Do you agree with Kluger that “a person lives eternally through the Torah?” Did Moses achieve this?

D'var Torah

We come now to Moses' final words. Moses stands at the edge of his life, ready to accept the isolation of the present moment. He seeks the rapt attention of all that is around him--the heavens, the earth, the elements, the nations of the world, certainly Israel, and most certainly God.

As an adult, I have never been able to read this text without recalling the famous opening line of the speech by Mark Antony in Shakespeare’s Julius Caesar: “Friends, Romans, countrymen, lend me your ears. I have come to bury Caesar, not to praise him.”

Mark Antony’s purpose in delivering his speech is very different from the one he claims to have in the opening line: What he is set on doing is instilling a sense of shame in his audience for the betrayal of greatness, for the besmirching of Caesar’s name. Moses, too, has a very different purpose for his speech than simply to praise God.

Moses wants to give the people a distillation of everything he has learned over the course of his eventful life. He wishes to provide the Israelites with the greatest of impossibilities--a degree of certainty in their fragile lives. In this moment, when he is approaching the end of his life, he seeks to leave behind some assurance for his spiritual children that if they avoid the mistakes he has made, they will attain an intimate relationship with the divine territory that he has been denied.

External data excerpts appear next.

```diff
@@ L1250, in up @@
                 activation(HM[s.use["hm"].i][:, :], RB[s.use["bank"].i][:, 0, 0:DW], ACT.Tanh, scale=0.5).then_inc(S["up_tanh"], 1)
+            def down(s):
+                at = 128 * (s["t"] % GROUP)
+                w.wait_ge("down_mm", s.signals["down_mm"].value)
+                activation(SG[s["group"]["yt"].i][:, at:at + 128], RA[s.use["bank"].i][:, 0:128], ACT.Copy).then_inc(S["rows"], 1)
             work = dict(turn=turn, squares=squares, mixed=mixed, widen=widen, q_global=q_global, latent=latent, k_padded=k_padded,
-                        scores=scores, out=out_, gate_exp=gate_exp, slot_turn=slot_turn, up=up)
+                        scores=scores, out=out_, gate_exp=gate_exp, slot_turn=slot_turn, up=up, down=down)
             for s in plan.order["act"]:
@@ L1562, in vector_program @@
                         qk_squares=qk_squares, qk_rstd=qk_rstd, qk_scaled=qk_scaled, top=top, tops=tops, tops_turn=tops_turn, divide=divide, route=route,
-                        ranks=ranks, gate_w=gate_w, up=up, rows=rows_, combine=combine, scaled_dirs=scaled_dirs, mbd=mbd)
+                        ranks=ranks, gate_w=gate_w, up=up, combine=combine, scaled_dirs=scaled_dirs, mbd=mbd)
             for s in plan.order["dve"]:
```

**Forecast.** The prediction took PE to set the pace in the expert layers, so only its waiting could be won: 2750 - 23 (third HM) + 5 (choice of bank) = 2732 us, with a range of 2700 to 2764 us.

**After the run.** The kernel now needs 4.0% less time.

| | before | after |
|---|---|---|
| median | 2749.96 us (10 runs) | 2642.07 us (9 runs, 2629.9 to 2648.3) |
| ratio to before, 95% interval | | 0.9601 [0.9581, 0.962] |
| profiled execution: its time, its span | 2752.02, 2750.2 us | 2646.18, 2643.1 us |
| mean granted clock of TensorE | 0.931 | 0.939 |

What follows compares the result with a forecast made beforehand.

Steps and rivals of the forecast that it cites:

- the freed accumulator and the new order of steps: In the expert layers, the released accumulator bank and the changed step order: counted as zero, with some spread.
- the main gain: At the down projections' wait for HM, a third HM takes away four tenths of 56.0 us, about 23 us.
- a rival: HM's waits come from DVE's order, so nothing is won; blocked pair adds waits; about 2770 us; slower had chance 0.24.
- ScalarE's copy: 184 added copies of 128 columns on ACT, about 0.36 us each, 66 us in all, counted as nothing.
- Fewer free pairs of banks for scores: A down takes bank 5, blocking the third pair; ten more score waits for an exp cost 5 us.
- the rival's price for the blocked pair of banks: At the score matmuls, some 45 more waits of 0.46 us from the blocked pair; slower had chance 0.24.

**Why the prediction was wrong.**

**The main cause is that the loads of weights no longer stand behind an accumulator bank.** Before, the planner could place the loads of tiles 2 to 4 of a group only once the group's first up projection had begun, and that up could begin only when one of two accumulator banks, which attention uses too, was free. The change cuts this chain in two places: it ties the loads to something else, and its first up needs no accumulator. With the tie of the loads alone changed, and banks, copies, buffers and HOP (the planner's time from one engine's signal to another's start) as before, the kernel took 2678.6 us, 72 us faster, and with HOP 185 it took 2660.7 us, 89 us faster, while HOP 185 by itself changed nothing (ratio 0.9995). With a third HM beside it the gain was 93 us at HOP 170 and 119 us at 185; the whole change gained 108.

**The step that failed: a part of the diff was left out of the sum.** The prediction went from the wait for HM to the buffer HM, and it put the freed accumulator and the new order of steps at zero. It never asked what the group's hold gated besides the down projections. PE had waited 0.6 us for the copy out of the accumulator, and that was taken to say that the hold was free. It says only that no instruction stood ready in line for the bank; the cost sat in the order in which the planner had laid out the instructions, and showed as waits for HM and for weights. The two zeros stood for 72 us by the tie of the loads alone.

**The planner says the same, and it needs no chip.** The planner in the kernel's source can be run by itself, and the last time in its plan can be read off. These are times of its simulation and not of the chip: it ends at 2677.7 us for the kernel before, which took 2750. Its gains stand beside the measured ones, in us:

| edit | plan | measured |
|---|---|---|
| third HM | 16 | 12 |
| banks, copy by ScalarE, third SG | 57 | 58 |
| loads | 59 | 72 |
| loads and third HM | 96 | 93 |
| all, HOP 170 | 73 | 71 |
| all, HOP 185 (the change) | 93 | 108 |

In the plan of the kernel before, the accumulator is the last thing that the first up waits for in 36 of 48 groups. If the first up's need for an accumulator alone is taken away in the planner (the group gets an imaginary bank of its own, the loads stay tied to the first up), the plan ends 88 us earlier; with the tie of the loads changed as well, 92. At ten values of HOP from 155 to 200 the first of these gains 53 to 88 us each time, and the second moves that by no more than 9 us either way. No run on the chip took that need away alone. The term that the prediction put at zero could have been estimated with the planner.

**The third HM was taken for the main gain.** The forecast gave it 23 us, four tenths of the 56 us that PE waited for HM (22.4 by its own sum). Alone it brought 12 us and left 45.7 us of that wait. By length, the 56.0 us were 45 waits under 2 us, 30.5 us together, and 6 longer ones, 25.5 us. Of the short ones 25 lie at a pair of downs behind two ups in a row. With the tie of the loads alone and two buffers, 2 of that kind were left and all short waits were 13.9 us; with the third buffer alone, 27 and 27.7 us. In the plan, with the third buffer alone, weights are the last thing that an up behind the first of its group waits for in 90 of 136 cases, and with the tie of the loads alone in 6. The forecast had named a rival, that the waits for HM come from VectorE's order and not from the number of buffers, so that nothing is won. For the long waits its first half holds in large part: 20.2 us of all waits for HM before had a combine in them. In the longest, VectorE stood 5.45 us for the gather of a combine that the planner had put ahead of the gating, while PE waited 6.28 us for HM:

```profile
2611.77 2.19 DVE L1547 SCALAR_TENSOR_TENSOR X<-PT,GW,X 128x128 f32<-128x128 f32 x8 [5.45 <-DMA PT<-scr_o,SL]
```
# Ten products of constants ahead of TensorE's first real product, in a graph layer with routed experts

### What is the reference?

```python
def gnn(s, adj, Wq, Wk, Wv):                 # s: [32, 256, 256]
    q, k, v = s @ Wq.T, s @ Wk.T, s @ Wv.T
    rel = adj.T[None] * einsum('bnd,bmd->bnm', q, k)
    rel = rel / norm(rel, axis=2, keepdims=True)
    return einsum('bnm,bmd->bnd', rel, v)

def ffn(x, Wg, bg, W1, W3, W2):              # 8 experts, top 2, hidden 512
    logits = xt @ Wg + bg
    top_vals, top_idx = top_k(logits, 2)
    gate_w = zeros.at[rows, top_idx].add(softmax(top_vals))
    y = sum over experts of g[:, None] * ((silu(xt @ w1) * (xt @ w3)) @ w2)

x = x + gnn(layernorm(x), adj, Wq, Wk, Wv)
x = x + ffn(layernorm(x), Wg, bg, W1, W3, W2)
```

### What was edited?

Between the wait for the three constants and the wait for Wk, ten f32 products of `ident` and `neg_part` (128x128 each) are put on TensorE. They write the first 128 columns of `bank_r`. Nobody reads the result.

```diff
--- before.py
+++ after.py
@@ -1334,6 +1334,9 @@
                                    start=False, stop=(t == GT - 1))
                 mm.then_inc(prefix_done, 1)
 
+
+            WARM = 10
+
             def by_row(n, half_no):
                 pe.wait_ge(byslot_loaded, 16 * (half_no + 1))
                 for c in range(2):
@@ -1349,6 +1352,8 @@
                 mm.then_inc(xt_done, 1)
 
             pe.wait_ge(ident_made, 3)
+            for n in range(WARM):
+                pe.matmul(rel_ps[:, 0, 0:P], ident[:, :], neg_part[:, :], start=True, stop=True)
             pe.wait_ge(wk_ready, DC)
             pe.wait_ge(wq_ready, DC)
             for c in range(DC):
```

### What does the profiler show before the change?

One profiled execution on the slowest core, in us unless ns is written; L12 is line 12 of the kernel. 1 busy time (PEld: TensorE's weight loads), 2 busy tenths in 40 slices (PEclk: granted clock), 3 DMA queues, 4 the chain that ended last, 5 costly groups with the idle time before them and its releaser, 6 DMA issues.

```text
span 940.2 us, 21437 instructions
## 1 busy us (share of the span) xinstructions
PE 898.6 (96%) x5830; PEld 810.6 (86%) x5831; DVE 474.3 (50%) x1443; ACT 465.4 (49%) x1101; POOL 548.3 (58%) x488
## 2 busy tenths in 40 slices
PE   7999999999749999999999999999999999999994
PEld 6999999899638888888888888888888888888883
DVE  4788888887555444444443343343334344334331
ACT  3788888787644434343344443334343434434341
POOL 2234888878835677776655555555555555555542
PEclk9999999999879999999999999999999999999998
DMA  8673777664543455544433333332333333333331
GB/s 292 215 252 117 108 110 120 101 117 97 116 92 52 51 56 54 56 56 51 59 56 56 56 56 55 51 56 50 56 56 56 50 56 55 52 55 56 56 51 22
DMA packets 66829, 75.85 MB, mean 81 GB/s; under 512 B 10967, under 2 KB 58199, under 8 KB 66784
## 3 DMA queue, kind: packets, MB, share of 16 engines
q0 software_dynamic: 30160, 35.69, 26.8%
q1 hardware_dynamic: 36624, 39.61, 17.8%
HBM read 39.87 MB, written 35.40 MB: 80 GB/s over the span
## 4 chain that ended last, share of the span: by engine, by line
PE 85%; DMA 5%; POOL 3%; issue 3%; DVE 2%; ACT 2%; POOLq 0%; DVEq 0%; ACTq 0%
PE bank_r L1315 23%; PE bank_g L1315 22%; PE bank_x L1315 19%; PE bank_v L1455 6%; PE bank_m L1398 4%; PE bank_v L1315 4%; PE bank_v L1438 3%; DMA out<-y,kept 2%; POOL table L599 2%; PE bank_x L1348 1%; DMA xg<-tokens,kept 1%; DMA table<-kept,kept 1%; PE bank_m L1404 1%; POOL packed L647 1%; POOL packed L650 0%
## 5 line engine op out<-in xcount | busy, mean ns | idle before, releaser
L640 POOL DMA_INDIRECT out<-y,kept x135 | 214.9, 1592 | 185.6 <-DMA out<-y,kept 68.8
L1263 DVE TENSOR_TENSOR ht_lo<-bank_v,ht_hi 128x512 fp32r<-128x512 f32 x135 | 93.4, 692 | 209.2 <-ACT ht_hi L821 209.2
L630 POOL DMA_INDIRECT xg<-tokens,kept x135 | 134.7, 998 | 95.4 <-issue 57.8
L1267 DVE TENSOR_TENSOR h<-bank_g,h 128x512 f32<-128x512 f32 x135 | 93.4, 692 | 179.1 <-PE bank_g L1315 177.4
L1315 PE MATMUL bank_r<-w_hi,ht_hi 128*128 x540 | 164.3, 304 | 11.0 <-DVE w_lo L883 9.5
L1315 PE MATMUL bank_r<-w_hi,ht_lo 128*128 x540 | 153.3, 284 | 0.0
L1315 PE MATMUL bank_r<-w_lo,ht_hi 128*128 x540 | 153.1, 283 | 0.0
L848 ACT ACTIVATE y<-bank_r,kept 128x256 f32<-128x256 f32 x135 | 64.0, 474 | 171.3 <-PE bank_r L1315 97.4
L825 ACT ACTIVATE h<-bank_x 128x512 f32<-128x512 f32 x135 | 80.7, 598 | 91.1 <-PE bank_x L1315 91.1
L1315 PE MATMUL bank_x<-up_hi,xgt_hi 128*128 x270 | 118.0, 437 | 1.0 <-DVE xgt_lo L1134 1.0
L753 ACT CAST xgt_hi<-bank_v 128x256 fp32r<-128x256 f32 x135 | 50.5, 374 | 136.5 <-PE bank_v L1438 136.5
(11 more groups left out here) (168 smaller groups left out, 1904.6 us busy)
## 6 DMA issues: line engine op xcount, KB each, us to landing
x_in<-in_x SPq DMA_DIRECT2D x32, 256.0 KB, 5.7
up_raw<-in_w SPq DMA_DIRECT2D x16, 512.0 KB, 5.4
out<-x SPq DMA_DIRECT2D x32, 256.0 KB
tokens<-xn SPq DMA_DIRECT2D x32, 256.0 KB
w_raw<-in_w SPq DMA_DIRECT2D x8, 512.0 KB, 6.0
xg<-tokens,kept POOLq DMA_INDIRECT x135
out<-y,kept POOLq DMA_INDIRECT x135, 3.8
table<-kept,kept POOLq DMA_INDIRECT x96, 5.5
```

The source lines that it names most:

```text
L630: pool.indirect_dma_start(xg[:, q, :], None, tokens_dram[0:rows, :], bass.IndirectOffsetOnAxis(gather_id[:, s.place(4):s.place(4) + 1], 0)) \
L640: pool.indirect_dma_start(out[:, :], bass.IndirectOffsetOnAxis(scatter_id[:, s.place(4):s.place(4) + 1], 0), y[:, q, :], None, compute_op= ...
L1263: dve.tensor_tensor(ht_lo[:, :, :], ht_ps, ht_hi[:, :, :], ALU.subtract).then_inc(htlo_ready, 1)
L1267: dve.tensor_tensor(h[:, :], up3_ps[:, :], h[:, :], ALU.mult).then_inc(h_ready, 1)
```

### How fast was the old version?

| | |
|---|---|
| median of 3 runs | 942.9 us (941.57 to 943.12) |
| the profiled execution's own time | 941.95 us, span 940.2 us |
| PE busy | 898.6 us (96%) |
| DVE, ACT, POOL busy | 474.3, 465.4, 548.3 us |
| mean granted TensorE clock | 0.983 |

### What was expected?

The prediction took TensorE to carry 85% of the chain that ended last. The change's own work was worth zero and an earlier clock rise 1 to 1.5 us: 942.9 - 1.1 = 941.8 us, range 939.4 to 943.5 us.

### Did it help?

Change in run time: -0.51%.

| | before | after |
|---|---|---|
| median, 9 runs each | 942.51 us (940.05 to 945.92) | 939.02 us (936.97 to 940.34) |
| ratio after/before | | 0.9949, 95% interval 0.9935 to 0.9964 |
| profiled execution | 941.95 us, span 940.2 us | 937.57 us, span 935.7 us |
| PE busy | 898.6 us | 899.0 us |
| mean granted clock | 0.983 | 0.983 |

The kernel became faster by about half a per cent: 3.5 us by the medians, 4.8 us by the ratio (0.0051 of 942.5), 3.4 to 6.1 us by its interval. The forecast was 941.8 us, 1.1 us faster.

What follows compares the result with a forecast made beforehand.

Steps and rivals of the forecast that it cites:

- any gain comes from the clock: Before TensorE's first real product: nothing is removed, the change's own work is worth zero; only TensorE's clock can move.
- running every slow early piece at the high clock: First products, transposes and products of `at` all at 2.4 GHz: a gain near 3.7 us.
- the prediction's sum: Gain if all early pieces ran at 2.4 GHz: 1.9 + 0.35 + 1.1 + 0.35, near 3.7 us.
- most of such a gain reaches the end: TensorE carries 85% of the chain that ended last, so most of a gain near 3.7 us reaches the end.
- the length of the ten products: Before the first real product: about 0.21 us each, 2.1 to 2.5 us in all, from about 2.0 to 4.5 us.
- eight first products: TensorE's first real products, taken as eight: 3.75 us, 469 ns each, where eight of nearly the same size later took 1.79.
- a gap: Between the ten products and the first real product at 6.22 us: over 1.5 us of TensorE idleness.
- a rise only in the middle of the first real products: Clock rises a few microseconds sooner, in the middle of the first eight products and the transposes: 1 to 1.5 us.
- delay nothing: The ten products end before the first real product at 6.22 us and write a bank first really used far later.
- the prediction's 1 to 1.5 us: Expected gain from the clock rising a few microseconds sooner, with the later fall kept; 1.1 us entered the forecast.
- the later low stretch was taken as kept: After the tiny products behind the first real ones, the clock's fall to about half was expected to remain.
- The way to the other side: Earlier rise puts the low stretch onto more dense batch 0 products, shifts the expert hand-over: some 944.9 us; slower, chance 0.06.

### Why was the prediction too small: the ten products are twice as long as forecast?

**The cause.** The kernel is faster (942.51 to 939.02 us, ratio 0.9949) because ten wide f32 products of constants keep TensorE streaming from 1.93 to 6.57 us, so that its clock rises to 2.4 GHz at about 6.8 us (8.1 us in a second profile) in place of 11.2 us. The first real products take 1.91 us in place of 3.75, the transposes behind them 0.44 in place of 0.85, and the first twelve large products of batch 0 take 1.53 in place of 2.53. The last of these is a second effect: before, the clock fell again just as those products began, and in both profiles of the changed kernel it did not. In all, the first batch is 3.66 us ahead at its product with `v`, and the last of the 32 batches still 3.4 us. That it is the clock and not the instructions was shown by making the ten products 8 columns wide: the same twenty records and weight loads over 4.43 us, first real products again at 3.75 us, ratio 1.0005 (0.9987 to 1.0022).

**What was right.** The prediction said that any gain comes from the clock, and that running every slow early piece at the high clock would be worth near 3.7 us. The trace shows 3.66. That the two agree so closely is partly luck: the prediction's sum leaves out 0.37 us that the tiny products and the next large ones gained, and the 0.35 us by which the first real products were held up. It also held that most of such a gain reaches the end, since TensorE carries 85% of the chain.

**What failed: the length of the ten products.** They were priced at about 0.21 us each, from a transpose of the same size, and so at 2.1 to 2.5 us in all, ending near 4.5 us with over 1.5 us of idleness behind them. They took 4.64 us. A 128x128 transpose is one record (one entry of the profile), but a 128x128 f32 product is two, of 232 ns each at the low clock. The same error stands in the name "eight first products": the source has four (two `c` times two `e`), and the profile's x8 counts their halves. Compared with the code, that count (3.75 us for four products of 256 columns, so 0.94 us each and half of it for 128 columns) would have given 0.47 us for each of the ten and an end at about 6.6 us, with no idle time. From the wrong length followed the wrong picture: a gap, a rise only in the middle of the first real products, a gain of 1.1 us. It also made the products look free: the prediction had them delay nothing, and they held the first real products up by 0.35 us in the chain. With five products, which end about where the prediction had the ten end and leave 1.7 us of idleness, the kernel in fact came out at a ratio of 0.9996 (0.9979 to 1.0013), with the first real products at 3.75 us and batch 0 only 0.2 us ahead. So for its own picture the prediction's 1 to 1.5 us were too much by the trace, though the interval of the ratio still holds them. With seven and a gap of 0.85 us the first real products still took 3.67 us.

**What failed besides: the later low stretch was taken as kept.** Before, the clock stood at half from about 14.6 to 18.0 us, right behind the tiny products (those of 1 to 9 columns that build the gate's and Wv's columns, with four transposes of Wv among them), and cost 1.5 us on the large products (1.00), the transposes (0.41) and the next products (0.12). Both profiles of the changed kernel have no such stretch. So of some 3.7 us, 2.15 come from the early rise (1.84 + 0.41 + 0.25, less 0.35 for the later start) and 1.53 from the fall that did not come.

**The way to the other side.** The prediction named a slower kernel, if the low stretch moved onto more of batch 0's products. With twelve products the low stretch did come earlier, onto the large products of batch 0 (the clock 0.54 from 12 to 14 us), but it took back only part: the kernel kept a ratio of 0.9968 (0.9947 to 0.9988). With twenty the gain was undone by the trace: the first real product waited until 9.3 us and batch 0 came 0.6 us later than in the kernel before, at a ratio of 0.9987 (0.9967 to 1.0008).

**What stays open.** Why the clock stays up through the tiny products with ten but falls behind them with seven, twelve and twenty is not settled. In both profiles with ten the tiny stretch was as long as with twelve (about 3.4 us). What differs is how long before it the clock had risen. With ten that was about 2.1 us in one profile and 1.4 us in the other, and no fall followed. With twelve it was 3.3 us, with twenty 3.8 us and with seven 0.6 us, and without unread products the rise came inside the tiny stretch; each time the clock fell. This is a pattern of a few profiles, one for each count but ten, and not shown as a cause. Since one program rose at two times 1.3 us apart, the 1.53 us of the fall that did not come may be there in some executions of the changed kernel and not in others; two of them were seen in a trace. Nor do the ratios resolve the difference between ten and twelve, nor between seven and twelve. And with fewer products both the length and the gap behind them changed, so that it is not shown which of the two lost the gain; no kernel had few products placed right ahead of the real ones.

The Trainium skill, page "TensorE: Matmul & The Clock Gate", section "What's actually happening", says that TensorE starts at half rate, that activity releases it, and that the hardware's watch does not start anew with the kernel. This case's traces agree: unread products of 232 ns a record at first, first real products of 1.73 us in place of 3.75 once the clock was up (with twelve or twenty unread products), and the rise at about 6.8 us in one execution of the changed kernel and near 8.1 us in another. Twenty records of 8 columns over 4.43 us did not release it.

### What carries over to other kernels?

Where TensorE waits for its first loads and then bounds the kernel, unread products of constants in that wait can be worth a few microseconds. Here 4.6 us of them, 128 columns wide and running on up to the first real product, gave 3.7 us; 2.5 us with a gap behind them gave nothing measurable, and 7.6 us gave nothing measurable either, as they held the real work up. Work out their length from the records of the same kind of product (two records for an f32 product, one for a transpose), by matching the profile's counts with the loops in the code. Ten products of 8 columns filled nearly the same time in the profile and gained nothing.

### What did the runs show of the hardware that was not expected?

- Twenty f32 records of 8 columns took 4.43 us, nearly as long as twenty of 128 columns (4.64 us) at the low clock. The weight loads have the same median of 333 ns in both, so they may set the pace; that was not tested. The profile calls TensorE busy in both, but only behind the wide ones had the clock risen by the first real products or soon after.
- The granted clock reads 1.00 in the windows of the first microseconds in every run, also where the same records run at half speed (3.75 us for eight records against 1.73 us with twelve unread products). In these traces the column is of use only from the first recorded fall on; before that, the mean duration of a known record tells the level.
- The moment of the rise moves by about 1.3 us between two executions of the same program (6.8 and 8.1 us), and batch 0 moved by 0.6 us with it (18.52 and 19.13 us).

So what does remain for us, the generations that have followed, the children that have been taught? Surely not the ability to avoid the mistakes our forebears have made. Over and over again, we continue to commit the same ones. Just like our ancestors, we overstep boundaries, engage in excess, remain overly attached to old successes, and often fail to live in our present experience. As a result, we are left hungry and thirsty, with a need to acquire things and to fill the void within us with possessions and activities.

But Moses has yet another lesson for us--one that can quench our thirst and provide us with a balm for our pain. He offers us the opportunity to connect with the passion that he expresses in this magnificent poem. Like Moses, we can understand how much the earth, the young trees, and the grass yearn for moisture. We can reflect on our own complacency and comprehend how misguided we have been. We can look out into a future that is far beyond our reach and see and love the generations that will follow.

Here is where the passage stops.